她满心的难以置信,精心策划的这一切,竟没能扳倒皇后。
此刻,她真切地感受到了这深宫里的残酷与冰冷,若这孩子真是自己的亲生骨肉,那往后的日子,该是何等的可怕。
那些天,欧阳凡独守空闺,每一夜都漫长难捱。
这天,一阵清脆又尖细的声音骤然划破寂静:“哟,瞧瞧这是谁呀,这不是尊贵的端妃娘娘吗?好些日子没见,您可安好啊?”
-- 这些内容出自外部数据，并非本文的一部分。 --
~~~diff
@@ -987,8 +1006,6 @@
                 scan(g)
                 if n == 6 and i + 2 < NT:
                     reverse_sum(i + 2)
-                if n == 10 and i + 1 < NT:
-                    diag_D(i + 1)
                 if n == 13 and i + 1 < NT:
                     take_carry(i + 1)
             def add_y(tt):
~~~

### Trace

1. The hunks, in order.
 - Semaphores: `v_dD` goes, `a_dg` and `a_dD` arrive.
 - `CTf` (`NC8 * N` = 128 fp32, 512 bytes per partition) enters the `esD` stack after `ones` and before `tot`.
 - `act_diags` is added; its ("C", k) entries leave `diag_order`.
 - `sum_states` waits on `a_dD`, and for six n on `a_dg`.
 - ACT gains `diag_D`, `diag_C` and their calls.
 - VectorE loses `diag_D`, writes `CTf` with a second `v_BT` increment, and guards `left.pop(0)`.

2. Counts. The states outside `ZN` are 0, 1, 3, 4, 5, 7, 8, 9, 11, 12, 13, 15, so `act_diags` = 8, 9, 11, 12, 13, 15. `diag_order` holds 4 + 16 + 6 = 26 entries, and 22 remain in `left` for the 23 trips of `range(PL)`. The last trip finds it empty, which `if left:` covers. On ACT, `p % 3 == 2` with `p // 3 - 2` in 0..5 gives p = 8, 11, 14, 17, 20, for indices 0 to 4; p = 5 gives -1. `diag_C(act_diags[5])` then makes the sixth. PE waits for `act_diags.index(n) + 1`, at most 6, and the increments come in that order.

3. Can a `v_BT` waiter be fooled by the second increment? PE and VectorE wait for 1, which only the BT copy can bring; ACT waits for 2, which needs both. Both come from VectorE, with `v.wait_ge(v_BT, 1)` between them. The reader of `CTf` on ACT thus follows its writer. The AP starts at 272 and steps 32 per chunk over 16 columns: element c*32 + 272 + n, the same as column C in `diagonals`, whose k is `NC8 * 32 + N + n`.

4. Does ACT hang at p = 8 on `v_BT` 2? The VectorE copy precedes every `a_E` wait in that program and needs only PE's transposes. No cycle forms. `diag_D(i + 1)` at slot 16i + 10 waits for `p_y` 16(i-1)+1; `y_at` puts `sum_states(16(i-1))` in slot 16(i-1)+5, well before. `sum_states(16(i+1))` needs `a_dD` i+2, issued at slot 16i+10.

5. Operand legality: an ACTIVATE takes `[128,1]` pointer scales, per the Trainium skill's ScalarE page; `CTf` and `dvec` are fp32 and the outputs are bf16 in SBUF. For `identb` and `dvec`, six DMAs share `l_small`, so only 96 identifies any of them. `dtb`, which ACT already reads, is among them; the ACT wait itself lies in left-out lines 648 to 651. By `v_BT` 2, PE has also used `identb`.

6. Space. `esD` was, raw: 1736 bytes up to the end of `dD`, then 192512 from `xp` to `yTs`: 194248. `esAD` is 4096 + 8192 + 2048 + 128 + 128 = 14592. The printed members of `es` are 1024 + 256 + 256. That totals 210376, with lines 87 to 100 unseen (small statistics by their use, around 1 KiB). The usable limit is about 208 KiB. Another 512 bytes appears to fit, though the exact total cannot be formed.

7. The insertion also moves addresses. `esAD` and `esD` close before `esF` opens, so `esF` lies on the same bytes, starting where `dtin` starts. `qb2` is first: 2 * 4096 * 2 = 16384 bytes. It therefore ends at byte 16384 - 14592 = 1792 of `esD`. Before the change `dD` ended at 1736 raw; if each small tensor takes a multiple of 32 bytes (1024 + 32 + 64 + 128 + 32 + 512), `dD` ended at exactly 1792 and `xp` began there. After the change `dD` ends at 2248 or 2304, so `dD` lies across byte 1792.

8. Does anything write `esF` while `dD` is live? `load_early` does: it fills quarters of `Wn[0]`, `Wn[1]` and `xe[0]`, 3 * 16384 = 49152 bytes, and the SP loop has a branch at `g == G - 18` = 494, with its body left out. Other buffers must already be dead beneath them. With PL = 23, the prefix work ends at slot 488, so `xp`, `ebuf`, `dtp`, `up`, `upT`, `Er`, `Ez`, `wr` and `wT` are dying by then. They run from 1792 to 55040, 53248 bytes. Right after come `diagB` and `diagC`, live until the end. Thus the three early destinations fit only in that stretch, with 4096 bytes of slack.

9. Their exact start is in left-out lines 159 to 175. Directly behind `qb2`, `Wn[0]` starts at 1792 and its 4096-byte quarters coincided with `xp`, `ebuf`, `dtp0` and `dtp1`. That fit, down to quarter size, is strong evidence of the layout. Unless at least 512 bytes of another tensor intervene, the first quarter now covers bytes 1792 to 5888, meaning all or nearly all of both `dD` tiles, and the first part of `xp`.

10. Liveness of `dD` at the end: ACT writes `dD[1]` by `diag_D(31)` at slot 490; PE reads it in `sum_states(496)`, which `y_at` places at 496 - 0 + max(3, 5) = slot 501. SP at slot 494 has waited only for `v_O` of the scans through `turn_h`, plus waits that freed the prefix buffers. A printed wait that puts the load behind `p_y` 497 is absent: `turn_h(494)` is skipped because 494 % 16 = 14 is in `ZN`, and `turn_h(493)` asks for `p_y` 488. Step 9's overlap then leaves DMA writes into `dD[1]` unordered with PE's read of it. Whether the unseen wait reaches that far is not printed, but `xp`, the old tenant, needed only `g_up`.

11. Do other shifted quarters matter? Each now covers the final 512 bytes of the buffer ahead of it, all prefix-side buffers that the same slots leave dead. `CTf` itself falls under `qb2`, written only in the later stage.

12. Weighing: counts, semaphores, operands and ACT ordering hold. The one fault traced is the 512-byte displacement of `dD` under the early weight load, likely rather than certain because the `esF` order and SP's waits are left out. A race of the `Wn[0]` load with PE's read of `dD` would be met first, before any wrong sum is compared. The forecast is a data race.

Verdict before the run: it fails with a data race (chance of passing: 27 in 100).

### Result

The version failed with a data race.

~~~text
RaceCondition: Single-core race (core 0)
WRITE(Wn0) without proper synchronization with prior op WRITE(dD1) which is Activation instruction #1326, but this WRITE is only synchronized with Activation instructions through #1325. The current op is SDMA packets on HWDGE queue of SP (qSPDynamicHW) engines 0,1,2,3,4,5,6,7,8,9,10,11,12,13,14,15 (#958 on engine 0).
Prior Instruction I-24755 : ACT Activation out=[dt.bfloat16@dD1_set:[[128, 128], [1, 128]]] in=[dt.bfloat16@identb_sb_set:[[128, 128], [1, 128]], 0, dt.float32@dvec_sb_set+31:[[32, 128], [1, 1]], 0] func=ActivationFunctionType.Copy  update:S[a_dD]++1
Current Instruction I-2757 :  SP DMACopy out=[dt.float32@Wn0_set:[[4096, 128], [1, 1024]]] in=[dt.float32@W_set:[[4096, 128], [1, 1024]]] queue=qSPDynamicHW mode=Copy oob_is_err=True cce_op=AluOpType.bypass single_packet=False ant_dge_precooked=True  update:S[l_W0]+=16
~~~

欧阳凡闻声,握着梳子的手猛地一僵,这声音……是李云儿!她下意识地看向门口,眼神里满是难以置信。
“她不是被关在冷宫吗?怎么会出现在这里?”
欧阳凡低声自语,满心都是无奈与不甘。她缓缓闭上双眼,深吸一口气,心中暗自叫苦,这后宫的争斗永无休止,如今又多了这么个难缠的对手。
后来她才知道,原来是皇后趁着她被皇上冷落,在皇上面前一把鼻涕一把泪地求情,将李云儿从冷宫里放了出来。
与此同时,远在岛国的辰王,正满心落寞地望着窗外。他的眼神空洞而又迷茫,手里还捏着那道 “永世不得回宫” 的圣旨。
曾经,他在宫中何等风光,辰王府整日门庭若市,如今却冷冷清清,像一座毫无生气的死城。